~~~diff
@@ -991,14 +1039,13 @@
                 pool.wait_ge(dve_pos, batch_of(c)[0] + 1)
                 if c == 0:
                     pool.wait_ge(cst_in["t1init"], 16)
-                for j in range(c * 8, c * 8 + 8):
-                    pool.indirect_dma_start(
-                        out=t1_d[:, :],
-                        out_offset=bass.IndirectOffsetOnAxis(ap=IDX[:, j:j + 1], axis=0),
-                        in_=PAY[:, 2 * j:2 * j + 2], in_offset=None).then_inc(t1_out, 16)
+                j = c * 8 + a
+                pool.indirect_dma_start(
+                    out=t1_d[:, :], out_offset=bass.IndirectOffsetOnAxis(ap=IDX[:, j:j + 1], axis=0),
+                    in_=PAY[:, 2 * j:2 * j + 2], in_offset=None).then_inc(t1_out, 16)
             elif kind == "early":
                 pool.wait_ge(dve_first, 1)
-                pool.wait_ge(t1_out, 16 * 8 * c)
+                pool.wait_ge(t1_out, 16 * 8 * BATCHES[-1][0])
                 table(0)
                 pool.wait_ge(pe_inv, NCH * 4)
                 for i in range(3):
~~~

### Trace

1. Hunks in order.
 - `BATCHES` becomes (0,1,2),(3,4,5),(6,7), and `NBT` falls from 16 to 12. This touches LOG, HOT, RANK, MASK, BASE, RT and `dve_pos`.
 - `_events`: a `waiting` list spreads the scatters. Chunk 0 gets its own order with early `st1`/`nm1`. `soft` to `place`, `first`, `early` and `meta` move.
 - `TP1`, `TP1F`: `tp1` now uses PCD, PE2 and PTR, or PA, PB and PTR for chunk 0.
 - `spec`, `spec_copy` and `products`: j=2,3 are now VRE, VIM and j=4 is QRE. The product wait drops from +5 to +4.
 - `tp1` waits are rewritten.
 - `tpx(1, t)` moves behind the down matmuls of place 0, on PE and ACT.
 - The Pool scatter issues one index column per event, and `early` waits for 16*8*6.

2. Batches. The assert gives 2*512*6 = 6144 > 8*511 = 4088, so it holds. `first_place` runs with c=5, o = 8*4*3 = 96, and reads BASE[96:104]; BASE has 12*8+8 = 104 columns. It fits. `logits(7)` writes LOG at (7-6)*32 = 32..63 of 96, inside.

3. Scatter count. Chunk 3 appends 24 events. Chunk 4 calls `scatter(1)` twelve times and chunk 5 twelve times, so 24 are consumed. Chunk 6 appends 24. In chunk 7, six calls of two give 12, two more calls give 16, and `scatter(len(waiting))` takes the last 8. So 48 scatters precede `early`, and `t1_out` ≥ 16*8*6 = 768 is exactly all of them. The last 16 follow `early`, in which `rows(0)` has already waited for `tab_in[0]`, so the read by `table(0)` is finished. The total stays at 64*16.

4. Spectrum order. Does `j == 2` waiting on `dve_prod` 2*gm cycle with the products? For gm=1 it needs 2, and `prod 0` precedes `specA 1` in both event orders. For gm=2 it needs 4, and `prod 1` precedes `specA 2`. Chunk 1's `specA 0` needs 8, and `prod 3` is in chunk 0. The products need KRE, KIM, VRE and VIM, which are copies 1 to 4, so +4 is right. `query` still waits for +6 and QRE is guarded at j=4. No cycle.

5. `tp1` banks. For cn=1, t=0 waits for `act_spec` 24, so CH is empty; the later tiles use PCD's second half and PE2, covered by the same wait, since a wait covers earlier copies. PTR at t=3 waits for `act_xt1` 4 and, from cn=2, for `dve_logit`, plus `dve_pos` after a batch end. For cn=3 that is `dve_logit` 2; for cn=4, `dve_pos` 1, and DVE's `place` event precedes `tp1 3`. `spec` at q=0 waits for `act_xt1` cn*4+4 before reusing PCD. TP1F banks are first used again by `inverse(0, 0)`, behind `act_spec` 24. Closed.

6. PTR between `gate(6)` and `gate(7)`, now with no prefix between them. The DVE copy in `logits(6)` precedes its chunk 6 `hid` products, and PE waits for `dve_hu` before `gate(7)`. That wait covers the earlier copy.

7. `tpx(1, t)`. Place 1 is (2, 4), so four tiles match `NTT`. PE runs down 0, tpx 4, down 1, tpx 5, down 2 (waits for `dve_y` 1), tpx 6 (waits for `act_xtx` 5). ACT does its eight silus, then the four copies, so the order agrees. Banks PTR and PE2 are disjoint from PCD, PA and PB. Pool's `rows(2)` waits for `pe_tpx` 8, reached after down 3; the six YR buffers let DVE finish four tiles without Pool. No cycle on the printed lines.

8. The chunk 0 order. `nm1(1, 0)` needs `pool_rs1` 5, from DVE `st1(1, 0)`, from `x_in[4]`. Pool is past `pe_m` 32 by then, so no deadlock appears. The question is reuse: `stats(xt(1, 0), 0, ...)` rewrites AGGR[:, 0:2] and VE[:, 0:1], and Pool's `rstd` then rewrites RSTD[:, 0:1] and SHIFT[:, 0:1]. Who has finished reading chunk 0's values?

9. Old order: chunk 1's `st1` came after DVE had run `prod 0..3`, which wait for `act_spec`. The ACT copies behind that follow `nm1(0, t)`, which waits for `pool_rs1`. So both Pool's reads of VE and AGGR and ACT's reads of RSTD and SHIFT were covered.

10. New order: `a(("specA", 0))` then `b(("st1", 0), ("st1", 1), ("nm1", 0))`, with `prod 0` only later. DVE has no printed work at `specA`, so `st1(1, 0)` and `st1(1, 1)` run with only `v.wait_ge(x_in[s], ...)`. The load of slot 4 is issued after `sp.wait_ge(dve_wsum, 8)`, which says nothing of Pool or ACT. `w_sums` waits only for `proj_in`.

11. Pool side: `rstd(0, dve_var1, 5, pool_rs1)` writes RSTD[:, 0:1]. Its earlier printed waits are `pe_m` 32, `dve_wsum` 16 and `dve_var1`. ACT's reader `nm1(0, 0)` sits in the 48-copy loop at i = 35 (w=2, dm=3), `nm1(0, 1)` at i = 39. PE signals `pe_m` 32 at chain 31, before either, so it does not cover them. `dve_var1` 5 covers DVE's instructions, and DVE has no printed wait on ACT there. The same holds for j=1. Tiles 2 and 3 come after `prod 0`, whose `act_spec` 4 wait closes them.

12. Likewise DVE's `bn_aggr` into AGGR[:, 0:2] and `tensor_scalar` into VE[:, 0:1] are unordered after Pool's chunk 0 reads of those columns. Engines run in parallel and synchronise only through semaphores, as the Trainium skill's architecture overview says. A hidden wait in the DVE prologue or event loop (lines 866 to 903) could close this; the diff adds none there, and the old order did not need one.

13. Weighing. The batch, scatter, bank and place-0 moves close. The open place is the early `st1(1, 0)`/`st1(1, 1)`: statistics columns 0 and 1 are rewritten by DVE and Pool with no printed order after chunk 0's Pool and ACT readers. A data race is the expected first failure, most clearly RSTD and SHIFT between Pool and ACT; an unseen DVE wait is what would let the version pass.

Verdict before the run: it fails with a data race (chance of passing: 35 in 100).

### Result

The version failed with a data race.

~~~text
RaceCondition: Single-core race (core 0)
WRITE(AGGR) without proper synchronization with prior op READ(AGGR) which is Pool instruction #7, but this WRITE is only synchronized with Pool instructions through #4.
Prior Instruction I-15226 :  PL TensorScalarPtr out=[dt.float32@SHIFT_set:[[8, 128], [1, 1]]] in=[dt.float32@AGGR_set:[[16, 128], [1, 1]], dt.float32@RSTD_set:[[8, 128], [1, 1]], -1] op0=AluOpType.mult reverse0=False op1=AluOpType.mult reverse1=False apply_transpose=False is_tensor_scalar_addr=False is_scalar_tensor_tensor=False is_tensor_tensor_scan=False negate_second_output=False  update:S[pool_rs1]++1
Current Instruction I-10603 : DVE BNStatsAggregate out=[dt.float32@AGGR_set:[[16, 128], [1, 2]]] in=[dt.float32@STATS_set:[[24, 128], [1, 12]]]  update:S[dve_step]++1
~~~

## Assigned task
From the records above, copy only the lines starting with the line that holds "Verdict before the" and going on through the line that holds "Prior Instruction I-15226", exactly as written.

## Result below
Verdict before the run: it fails with a data race (chance of passing: 35 in 100).

### Result

The version failed with a data race.

~~~text
RaceCondition: Single-core race (core 0)
WRITE(AGGR) without proper synchronization with prior op READ(AGGR) which is Pool instruction #7, but this WRITE is only synchronized with Pool instructions through #4.
Prior Instruction I-15226 :  PL TensorScalarPtr out=[dt.float32@SHIFT_set:[[8, 128], [1, 1]]] in=[dt.float32@AGGR_set:[[16, 128], [1, 1]], dt.float32@RSTD_set:[[8, 128], [1, 1]], -1] op0=AluOpType.mult reverse0=False op1=AluOpType.mult reverse1=False apply_transpose=False is_tensor_scalar_addr=False is_scalar_tensor_tensor=False is_tensor_tensor_scan=False negate_second_output=False  update:S[pool_rs1]++1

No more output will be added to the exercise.